Preguntamos siempre a los verdugos lo mismo: «¿Cómo pudiste?». Y la respuesta que casi nunca esperamos es la más frecuente: no se sentían malos. Se sentían justos. El torturador que cree defender a su país, el ejecutivo que firma un vertido «dentro de la ley», el vecino que denuncia a una familia «por el bien del barrio»: casi ninguno se ve a sí mismo como un villano. La mayoría de las personas tiene una brújula moral que funciona… y aun así hace daño. La pregunta incómoda no es por qué existe la gente cruel, sino cómo la gente normal desactiva su propia conciencia sin sentirse peor persona por ello. A esa maquinaria el psicólogo Albert Bandura la llamó desconexión moral, y describió los ocho interruptores exactos que la accionan.

Para ilustrarlos usaremos un personaje que es casi un manual entero él solo: el juez Claude Frollo, de El jorobado de Notre Dame. Frollo persigue al pueblo gitano, encierra a un niño deforme en un campanario, quema media ciudad… y en ningún momento se cree malvado. Se cree puro. Esa distancia entre el daño que causa y la imagen intachable que tiene de sí mismo es, exactamente, el objeto de estudio de Bandura. Recuerda la regla de la casa: explicar no es exculpar. Entender el mecanismo no absuelve a nadie; lo vuelve reconocible, que es la única forma de frenarlo a tiempo.

// El conceptoLa conciencia tiene interruptores

Bandura partía de una idea sencilla: casi todos hemos interiorizado normas morales, y romperlas nos genera un castigo interno —culpa, vergüenza, remordimiento— que suele bastar para frenarnos. La desconexión moral es el conjunto de operaciones mentales que apagan ese castigo interno de forma selectiva: la persona conserva sus valores en general, pero los desactiva justo para esta conducta, esta víctima, este momento. No es que pierdan la moral; es que aprenden a saltársela sin sentir que lo hacen. Y lo verdaderamente perturbador es que no hace falta ser un psicópata para usarla: la usamos todos, a diario, en dosis pequeñas. Los ocho mecanismos actúan en tres puntos distintos del recorrido: sobre la conducta misma, sobre la responsabilidad del que la comete y sobre la víctima que la sufre.

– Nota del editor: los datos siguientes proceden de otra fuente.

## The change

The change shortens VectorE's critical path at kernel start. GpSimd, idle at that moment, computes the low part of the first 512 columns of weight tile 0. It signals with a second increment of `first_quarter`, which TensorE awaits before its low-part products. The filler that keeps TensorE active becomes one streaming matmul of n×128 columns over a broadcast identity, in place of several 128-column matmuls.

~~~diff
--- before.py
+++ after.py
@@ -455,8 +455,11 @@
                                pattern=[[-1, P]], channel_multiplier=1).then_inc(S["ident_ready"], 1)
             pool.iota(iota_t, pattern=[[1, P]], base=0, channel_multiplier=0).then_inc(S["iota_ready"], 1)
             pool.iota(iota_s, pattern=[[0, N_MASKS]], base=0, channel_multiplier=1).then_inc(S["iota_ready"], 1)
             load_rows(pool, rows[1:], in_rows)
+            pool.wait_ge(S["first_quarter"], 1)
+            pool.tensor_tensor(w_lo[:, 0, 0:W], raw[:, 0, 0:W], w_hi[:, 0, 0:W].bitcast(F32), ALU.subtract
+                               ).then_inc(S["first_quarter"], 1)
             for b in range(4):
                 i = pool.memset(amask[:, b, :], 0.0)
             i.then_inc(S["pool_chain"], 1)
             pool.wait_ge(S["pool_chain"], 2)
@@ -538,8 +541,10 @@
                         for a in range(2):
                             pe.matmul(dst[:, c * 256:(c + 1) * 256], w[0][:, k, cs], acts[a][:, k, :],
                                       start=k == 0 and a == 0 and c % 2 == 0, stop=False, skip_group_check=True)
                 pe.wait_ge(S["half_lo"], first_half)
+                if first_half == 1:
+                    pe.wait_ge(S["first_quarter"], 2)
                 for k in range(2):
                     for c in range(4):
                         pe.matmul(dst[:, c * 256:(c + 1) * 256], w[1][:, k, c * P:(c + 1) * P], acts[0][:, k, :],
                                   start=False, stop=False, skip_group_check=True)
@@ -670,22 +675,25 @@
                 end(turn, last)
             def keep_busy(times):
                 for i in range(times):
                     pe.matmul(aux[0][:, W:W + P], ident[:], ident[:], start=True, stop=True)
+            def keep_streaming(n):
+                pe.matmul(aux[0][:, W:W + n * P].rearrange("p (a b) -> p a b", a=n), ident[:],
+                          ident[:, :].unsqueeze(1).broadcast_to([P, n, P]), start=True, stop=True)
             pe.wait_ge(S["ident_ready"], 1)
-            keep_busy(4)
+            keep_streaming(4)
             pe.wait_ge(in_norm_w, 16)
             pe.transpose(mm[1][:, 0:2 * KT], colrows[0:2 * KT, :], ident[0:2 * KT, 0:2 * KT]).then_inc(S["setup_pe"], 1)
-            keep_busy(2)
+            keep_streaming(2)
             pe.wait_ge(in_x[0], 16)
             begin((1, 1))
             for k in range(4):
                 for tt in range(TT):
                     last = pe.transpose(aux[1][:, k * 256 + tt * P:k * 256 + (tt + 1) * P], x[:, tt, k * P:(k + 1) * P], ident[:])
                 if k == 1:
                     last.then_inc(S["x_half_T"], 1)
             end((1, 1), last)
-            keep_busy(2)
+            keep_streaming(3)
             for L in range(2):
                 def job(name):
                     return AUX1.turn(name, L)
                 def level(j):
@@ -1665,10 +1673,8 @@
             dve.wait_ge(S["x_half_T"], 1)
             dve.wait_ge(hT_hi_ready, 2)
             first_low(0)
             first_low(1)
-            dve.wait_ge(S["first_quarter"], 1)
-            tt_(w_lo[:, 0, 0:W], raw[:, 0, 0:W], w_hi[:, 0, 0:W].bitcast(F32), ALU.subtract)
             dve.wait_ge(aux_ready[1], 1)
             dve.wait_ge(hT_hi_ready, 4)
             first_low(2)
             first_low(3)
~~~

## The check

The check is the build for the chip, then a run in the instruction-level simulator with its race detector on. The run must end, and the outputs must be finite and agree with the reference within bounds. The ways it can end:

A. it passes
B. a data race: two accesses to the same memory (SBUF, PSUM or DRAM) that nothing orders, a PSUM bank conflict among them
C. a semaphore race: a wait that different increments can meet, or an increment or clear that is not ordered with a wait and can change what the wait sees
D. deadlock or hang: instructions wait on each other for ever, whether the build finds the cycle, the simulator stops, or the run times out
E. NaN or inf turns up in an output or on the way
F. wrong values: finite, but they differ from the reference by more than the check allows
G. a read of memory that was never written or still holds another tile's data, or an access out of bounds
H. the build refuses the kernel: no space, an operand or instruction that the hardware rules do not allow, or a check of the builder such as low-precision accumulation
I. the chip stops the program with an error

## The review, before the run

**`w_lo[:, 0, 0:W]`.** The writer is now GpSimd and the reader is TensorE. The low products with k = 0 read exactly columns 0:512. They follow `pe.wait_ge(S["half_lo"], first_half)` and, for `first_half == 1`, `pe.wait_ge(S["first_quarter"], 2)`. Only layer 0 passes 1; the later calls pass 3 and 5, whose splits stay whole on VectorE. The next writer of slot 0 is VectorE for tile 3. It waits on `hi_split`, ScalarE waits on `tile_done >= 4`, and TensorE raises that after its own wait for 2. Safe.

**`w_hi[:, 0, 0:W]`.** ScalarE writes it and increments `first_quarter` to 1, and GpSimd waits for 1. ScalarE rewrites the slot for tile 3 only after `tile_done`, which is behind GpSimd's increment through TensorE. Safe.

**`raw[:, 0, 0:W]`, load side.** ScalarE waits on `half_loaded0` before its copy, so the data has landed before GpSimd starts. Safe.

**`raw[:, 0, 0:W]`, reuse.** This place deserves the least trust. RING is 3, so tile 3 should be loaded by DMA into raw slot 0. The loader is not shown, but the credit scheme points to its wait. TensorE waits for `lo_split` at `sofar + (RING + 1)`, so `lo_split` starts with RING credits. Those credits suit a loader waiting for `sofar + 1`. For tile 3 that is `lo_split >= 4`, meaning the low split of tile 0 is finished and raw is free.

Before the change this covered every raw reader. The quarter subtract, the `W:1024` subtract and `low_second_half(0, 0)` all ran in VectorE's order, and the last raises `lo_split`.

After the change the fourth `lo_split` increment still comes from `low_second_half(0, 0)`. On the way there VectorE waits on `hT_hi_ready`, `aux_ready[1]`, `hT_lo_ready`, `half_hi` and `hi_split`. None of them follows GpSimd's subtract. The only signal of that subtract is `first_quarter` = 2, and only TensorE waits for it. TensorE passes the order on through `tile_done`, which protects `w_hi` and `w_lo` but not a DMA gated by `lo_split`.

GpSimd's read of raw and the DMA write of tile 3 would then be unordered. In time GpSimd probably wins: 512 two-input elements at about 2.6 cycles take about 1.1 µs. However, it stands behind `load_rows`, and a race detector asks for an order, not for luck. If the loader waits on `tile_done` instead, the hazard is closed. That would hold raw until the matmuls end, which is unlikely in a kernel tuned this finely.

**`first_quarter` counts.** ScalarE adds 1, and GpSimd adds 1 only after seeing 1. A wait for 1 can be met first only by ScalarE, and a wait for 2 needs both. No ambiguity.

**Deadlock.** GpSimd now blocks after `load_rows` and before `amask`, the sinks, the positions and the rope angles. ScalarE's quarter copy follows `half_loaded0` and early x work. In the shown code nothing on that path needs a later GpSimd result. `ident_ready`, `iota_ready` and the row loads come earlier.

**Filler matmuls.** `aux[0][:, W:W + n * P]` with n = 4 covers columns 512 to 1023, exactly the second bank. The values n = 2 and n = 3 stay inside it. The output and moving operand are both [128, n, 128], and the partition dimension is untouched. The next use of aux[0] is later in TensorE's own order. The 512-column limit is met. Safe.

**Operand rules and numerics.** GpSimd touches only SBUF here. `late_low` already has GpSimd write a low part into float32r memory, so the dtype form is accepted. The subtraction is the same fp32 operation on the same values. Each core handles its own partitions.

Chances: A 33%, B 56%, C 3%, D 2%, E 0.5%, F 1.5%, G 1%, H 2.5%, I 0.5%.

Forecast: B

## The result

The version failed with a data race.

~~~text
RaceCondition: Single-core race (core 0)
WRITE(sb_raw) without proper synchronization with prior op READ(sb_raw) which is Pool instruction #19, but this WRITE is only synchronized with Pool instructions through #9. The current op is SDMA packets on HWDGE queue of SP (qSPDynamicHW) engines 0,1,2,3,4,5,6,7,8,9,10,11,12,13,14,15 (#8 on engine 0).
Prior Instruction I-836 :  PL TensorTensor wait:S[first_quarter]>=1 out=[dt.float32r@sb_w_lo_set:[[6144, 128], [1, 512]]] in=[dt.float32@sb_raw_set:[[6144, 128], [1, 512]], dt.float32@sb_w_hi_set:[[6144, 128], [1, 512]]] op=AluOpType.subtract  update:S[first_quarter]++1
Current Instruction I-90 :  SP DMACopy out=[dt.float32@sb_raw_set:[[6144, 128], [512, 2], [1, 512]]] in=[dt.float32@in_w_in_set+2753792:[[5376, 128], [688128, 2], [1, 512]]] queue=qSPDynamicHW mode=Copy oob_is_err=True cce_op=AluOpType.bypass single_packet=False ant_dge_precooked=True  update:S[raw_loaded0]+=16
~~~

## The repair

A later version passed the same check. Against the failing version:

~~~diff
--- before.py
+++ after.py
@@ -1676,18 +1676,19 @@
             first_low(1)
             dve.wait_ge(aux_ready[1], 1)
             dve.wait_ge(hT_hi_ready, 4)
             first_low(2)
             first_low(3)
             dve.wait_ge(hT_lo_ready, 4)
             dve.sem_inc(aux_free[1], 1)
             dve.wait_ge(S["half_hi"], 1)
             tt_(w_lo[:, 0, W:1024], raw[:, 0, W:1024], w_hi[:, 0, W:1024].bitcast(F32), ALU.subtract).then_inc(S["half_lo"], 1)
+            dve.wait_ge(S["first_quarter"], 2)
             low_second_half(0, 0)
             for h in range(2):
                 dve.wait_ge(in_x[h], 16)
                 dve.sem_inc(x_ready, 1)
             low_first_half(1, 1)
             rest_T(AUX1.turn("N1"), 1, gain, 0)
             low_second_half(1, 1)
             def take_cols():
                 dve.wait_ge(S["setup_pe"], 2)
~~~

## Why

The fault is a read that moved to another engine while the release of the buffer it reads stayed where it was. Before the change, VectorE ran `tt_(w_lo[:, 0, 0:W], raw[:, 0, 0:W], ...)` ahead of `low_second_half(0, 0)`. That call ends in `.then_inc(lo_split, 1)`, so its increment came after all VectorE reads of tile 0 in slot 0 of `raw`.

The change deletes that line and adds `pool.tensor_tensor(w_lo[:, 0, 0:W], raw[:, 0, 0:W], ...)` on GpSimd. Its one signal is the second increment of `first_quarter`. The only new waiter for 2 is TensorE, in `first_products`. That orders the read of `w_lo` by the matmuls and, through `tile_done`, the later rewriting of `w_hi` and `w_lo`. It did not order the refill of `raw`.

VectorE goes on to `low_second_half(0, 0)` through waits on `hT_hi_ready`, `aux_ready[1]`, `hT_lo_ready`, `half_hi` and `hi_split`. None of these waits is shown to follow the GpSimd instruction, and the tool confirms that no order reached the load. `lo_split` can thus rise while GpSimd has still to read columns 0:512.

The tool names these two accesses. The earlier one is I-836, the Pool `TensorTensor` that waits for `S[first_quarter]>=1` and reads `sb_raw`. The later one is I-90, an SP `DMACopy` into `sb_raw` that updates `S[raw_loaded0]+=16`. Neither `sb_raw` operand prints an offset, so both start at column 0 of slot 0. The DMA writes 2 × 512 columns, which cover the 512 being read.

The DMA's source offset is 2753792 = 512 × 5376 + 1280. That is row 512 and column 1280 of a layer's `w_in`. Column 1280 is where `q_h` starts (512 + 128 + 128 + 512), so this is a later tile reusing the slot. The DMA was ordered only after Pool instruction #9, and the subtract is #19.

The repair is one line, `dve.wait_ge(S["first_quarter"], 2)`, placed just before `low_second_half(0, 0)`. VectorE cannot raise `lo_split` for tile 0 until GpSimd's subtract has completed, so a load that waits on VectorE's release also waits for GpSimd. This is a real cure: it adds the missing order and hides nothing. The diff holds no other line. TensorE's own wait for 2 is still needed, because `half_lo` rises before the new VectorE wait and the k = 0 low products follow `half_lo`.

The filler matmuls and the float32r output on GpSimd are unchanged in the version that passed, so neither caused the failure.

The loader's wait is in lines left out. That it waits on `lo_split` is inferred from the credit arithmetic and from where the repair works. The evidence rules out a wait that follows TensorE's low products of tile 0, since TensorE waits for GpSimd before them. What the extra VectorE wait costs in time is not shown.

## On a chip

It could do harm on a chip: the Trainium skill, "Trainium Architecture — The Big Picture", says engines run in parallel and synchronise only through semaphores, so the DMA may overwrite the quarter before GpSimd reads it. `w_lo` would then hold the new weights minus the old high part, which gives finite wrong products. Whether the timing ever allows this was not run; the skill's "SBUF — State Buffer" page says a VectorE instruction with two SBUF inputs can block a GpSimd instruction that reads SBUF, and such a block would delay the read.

// Bloque 1 · Maquillar el actoCuando el daño se disfraza de bien

1 · Justificación moral. El primer y más poderoso interruptor: el acto dañino se reencuadra como un servicio a un fin superior. No mato, protejo; no reprimo, salvo almas. Frollo no persigue a Esmeralda por odio confeso: se convence de que limpia el mundo de pecado, de que Dios guía su mano. La historia está llena de esta pirueta: cruzadas, inquisiciones, «limpiezas» y purgas se han firmado siempre en nombre de una causa sagrada. Cuando alguien te dice que hace algo terrible «por un bien mayor», estás oyendo el motor de la desconexión moral en marcha.

2 · Lenguaje eufemístico. Las palabras anestesian. No se despide, se reestructura; no se bombardea a civiles, se producen daños colaterales; no se tortura, se aplican técnicas de interrogatorio reforzado. El eufemismo pone una capa de algodón entre la conciencia y el acto, de modo que la mano hace lo que la lengua ya no nombra. Frollo no dice «voy a quemar a esa gente en su casa»: habla de purificar, de erradicar el pecado. El vocabulario aséptico permite ejecutar sin sentir.

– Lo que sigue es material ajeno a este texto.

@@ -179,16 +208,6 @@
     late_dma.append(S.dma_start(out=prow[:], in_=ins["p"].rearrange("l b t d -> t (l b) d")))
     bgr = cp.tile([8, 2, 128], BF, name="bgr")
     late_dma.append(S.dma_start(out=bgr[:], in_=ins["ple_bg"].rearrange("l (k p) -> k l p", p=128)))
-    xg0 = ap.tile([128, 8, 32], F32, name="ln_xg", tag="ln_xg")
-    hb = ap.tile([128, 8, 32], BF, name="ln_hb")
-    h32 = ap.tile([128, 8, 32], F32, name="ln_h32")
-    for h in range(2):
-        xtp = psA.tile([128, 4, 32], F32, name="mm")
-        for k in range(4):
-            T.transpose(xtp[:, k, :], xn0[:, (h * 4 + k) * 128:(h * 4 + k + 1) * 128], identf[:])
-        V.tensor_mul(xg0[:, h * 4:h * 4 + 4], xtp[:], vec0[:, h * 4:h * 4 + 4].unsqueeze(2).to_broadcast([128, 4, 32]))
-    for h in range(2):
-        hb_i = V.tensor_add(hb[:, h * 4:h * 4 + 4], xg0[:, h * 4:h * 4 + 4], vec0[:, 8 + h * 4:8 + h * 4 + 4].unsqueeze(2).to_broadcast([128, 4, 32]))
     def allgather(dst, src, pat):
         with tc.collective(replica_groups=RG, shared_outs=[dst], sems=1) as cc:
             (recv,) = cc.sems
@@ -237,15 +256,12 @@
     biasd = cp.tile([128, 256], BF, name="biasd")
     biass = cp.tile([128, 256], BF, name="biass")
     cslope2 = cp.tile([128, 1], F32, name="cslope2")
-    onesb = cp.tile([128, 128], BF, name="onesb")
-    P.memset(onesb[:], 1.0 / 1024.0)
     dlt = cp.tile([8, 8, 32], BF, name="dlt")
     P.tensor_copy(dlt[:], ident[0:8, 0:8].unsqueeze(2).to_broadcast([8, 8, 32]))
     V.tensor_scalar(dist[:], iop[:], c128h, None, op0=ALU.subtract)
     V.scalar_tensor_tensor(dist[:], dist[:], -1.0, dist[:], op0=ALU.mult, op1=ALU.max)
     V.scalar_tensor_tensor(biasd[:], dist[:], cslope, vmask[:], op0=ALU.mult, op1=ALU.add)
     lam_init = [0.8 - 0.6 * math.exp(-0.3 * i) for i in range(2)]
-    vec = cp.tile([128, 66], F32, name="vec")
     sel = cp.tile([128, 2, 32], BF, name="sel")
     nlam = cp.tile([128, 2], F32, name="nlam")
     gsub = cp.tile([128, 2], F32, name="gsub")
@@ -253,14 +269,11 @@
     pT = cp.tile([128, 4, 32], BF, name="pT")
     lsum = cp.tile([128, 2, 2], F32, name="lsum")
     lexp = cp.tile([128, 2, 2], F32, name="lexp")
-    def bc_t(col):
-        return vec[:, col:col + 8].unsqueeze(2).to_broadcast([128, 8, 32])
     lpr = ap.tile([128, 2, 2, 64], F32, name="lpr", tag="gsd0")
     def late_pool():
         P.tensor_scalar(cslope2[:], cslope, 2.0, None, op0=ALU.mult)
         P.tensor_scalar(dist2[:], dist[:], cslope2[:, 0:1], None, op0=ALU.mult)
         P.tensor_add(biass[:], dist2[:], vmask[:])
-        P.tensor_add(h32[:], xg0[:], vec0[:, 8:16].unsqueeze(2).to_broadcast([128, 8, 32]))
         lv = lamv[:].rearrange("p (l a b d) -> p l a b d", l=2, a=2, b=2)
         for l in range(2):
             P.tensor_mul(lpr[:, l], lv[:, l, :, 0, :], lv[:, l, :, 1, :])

3 · Comparación ventajosa. El truco del contraste: «lo mío no es nada al lado de lo que hacen ellos». Situando la propia conducta junto a otra peor, el daño propio parece casi un favor. «Solo les di un susto, no como esos que matan.» «Recorto derechos, pero para evitar un caos mayor.» Frollo justifica su crueldad presentándose como el único dique frente a una supuesta amenaza monstruosa: comparado con el fin del mundo que él imagina, quemar una ciudad suena razonable. El listón moral no se sube: se baja poniendo al lado algo aún más oscuro.

// Bloque 2 · Borrar al culpable«Yo solo cumplía órdenes»

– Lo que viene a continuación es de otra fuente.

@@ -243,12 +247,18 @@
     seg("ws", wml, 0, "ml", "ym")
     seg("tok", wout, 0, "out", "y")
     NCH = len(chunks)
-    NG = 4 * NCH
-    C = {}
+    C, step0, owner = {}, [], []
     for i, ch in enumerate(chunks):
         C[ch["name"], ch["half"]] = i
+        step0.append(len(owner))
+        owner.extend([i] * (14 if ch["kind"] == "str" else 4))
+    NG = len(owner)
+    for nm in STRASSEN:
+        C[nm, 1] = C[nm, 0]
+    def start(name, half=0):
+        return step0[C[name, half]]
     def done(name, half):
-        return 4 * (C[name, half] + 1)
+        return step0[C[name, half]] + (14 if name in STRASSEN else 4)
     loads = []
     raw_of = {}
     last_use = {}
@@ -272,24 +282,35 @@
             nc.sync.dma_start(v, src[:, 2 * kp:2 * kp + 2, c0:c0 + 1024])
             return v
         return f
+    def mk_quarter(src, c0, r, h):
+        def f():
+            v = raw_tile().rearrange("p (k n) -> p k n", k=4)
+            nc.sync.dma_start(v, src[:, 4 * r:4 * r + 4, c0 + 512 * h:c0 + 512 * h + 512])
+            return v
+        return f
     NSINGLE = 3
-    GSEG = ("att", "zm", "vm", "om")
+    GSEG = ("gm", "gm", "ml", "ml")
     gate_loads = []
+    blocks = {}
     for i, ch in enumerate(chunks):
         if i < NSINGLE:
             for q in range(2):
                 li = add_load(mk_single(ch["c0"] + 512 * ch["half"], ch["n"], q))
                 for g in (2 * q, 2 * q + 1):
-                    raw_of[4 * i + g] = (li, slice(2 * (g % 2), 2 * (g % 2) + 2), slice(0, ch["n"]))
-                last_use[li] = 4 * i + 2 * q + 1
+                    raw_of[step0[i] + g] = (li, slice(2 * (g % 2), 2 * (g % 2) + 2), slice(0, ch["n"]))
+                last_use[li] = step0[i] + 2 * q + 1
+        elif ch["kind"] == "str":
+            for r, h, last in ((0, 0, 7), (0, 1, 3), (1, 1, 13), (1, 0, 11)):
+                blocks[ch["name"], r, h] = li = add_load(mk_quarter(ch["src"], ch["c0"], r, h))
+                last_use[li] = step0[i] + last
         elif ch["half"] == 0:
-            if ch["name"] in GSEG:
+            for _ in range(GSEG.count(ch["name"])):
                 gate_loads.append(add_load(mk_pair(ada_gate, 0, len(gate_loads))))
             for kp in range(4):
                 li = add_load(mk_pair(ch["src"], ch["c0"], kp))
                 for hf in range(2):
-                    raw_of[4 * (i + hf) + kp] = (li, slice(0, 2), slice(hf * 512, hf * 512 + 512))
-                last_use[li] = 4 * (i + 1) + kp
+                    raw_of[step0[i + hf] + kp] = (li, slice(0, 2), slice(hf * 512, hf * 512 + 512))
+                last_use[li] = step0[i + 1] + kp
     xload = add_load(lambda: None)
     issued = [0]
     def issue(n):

4 · Desplazamiento de responsabilidad. Si otro manda, yo no soy el autor: soy la herramienta. Es la coartada más antigua del mundo —«yo solo cumplía órdenes»— y también la más estudiada. En los experimentos de Stanley Milgram (1963), personas corrientes administraban lo que creían descargas eléctricas peligrosas a un desconocido solo porque un investigador con bata les decía «continúe, es necesario». Casi dos tercios llegaron hasta el final. No eran sádicos: habían transferido la responsabilidad a la autoridad. Frollo hace lo mismo hacia arriba: sostiene que es la voluntad de Dios la que actúa, no él. Si el que manda es el responsable, la mano queda limpia.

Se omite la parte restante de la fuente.